Delhi HC Refuses To Set Aside The Cut-Offs Set By St Stephen's College for Quota Seats [Read Judgment]

Delhi HC Refuses To Set Aside The Cut-Offs Set By St Stephen

Delhi High Court dismissed a PIL that challenged the procedure followed by St Stephens College in conducting admissions for seats reserved for certain categories and setting an unreasonably high cut-off for the same. The court also refused to issue a mandamus to the College, to call candidates, against any quota or course, for participation in the written test and interview, in excess of the number of candidates already called by it.

The present petition was filed by Ms Nandita Narain, who's an Assistant Professor in the respondent College. The petitioner contended that against the quota reserved for various categories of applicant-students, the College, this year, has called for the written test and interview, students far less in number than those who were required to be called. Consequently, the cut-off for admission against these categories of students, was artificially raised, and fewer students were able to apply, resulting in seats remaining unfilled. It was also argued that seats which were essentially meant to be reserved for special categories, such as Christian and Non-Christian persons with disabilities (PwD), Scheduled Tribes, etc., were diverted to the General Category Christians (COTH). This, the petitioner submitted, was a flagrant violation of the Admission Guidelines that the College is expected to abide by.
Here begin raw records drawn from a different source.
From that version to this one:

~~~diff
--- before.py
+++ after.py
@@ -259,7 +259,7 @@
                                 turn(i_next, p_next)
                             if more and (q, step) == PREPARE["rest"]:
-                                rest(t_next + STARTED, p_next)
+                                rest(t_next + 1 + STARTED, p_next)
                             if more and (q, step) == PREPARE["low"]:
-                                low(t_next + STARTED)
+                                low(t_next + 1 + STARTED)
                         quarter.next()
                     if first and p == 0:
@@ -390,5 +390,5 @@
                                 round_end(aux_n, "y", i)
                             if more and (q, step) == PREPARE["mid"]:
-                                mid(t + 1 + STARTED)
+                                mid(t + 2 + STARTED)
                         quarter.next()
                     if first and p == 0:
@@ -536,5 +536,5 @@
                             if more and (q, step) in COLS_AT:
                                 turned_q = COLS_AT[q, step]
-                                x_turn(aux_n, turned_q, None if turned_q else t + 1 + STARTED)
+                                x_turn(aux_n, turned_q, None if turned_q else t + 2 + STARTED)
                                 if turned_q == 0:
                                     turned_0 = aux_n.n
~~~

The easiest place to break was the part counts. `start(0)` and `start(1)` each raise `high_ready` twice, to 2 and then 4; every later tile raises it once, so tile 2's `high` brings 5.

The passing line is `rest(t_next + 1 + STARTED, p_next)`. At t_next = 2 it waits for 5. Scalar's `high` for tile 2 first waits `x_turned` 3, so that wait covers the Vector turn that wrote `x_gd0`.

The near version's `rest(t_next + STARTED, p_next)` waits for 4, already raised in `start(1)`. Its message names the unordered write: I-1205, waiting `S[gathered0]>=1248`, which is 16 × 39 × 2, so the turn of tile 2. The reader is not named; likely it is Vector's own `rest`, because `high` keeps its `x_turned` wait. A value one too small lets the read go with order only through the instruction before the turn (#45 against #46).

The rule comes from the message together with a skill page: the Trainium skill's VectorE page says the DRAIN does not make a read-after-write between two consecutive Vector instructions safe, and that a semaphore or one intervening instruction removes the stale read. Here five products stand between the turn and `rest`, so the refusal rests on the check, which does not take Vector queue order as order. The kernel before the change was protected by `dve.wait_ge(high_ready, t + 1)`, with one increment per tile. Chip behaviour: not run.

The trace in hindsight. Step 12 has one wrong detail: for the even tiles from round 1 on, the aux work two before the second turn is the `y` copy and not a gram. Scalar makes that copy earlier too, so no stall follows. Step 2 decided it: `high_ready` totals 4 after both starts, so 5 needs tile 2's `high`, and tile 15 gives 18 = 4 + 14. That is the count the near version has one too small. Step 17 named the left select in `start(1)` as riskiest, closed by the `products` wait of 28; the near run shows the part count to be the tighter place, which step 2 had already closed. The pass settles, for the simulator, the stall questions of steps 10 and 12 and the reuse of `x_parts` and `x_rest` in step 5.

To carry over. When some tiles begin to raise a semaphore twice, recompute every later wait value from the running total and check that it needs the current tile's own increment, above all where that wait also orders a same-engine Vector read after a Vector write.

The College, on the other hand, contended that there was no illegality in the admission procedure which was followed. The cut-off is set by a 'cut-off generating software' and not arbitrarily. It was also argued that the Admission Guidelines also permitted the College to, in cases where the number of candidates, in specified "reserved categories", for any particular course, were found to be less than the requisite number, fill in the balance from the COTH quota candidates. Despite the fact that the Admission Guidelines give discretionary power to the Principal for setting the cut-off, cut-offs for the impugned courses were decided, not by the Principal acting individually, but by a committee comprising the Principal, the Heads of the concerned Departments, the Tutor for Admissions and the Associate Tutor for Admissions, who were all senior faculty members.

The Division Bench of Justice DN Patel and Justice Shanker were satisfied with the submissions made by the College. They held that fixation of cut-offs, for admission of students to educational institution, unless governed and not merely guided by some

binding statutory or quasi-statutory directive, is essentially a matter for the institution to decide. Since, there's no law mandating fixation of cut-offs in any particular manner, the courts have to be cautious in making any intervention. Such an intervention can only be made when exercise of fixing cut-offs violates the law, or suffers from arbitrariness or caprice, or entrenches on the right of the citizen to education.

The court also reiterated the jurisprudence laid down in Associated Provincial Picture Houses, Ltd. v. Wednesbury Corporation, (1947) 2 ALL ER 680 which states that where an academic institution admit students according to an Admission Policy framed by the institution itself, the manner in which the Policy is to be worked is also, essentially, a matter for the institution to determine

and decide for itself. So long as the actions of the institution are not found to be coloured by patent arbitrariness or mala fides, and are not clearly violative of any binding statutory or other prescription, or proscription, interference, by a writ court, is not warranted.